赛恩斯:2024H1扣非业绩预增52.5%-83.0%,业务结构优化带动利润率提升

Investment Rating - The report maintains a "Buy" rating for the company [4][20]. Core Views - The company expects a significant increase in its performance for H1 2024, with revenue projected to be between 350-360 million yuan, representing a year-on-year growth of 30.4%-34.2%. The net profit attributable to the parent company is expected to be between 115-125 million yuan, showing a year-on-year increase of 216%-243%. The non-recurring profit is projected to be between 50-60 million yuan, reflecting a year-on-year growth of 52.5%-83.0% [2][12]. Summary by Relevant Sections Business Development - The collaboration with Zijin Mining has deepened, with related transactions amounting to 281 million yuan in 2023, a year-on-year increase of 98.8%, accounting for 34.7% of the company's revenue. The company has expanded its business with Zijin across multiple mines and has continued to push its overseas layout [3][8]. Financial Forecast and Valuation - The forecast for net profit attributable to the parent company for 2024-2026 is 202 million (including 61.63 million yuan in investment income), 219 million, and 237 million yuan, respectively.
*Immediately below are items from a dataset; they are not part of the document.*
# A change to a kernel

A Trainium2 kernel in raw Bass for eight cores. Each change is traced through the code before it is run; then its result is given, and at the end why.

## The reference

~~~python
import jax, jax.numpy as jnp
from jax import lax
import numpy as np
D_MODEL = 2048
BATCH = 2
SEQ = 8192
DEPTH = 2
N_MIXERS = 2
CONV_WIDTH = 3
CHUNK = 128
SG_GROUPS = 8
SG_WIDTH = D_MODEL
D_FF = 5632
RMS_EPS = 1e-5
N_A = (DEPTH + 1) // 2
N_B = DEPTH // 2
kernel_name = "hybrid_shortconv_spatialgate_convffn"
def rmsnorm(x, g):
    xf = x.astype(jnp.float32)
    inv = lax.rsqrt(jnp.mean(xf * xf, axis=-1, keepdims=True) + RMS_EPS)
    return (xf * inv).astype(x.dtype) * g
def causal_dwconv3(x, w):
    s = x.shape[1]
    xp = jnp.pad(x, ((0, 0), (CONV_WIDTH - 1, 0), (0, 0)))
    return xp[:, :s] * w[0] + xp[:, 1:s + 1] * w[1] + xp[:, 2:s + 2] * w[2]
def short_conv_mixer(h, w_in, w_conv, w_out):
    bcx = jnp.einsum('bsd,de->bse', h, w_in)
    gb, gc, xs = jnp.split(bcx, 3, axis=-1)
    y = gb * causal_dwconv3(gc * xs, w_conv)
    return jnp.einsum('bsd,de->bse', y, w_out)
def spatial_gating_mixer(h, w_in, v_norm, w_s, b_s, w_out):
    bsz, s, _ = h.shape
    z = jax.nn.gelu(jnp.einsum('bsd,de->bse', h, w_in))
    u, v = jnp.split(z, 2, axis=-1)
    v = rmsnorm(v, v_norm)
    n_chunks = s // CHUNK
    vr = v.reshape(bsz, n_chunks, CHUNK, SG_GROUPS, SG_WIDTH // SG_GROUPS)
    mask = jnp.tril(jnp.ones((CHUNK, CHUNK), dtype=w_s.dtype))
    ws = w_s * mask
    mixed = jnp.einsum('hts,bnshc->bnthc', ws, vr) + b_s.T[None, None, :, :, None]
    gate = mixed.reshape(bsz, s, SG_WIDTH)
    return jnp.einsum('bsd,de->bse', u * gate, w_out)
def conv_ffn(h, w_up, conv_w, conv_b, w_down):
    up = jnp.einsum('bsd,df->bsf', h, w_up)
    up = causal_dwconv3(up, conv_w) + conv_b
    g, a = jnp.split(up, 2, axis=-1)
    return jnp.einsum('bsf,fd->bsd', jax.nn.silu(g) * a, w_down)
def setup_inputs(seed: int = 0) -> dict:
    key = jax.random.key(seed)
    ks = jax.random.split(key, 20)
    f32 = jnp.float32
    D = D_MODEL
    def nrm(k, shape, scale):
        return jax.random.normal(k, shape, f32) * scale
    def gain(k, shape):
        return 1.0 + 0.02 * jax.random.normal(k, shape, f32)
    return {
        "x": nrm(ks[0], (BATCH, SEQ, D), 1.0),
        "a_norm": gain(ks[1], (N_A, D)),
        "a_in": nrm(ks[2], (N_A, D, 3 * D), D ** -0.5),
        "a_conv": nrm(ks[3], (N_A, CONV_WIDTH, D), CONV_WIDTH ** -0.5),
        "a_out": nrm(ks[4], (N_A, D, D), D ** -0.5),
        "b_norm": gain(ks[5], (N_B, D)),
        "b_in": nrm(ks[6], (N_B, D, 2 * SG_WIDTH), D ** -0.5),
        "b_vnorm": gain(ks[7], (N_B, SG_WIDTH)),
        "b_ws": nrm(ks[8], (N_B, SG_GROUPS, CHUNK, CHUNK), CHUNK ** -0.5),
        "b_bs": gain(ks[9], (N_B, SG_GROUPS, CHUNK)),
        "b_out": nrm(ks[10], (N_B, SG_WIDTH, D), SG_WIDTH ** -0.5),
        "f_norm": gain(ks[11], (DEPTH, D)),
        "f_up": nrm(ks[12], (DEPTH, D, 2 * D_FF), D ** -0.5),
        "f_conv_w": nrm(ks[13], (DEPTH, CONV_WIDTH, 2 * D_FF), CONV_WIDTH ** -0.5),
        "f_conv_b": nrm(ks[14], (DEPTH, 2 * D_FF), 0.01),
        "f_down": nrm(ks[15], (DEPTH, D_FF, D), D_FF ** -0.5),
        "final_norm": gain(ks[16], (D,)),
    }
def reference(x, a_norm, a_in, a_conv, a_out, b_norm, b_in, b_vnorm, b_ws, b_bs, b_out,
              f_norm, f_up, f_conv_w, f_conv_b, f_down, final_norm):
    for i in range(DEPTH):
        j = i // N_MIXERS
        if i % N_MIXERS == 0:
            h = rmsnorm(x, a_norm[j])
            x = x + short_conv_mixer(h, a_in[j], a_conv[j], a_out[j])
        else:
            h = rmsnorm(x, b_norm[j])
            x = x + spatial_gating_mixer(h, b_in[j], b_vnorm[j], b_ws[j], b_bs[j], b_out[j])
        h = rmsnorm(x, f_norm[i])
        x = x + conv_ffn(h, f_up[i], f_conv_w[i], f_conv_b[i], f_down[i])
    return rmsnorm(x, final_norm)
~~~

The corresponding PE ratios are 12.9x (excluding investment income 18.7x), 11.9x, and 11.0x [4][12]. Performance Metrics - The company anticipates that the growth rate of net profit attributable to the parent company will significantly exceed that of non-recurring net profit due to a change in accounting treatment for its 39% stake in Zijin Reagents, which will contribute an investment income of 61.63 million yuan [8][12]. Incentive Plans - The company's stock incentive plan for 2024 sets a revenue growth target of no less than 35%. The plan covers the period from 2023 to 2025, with specific revenue milestones that have already been met for 2023 [9][12]. Profitability Improvement - The non-recurring net profit margin for H1 2024 is expected to be between 14.3%-16.7%, an increase of 2.1 percentage points to 4.4 percentage points year-on-year, driven by an improved business structure with a higher proportion of revenue from operational services and product sales [12].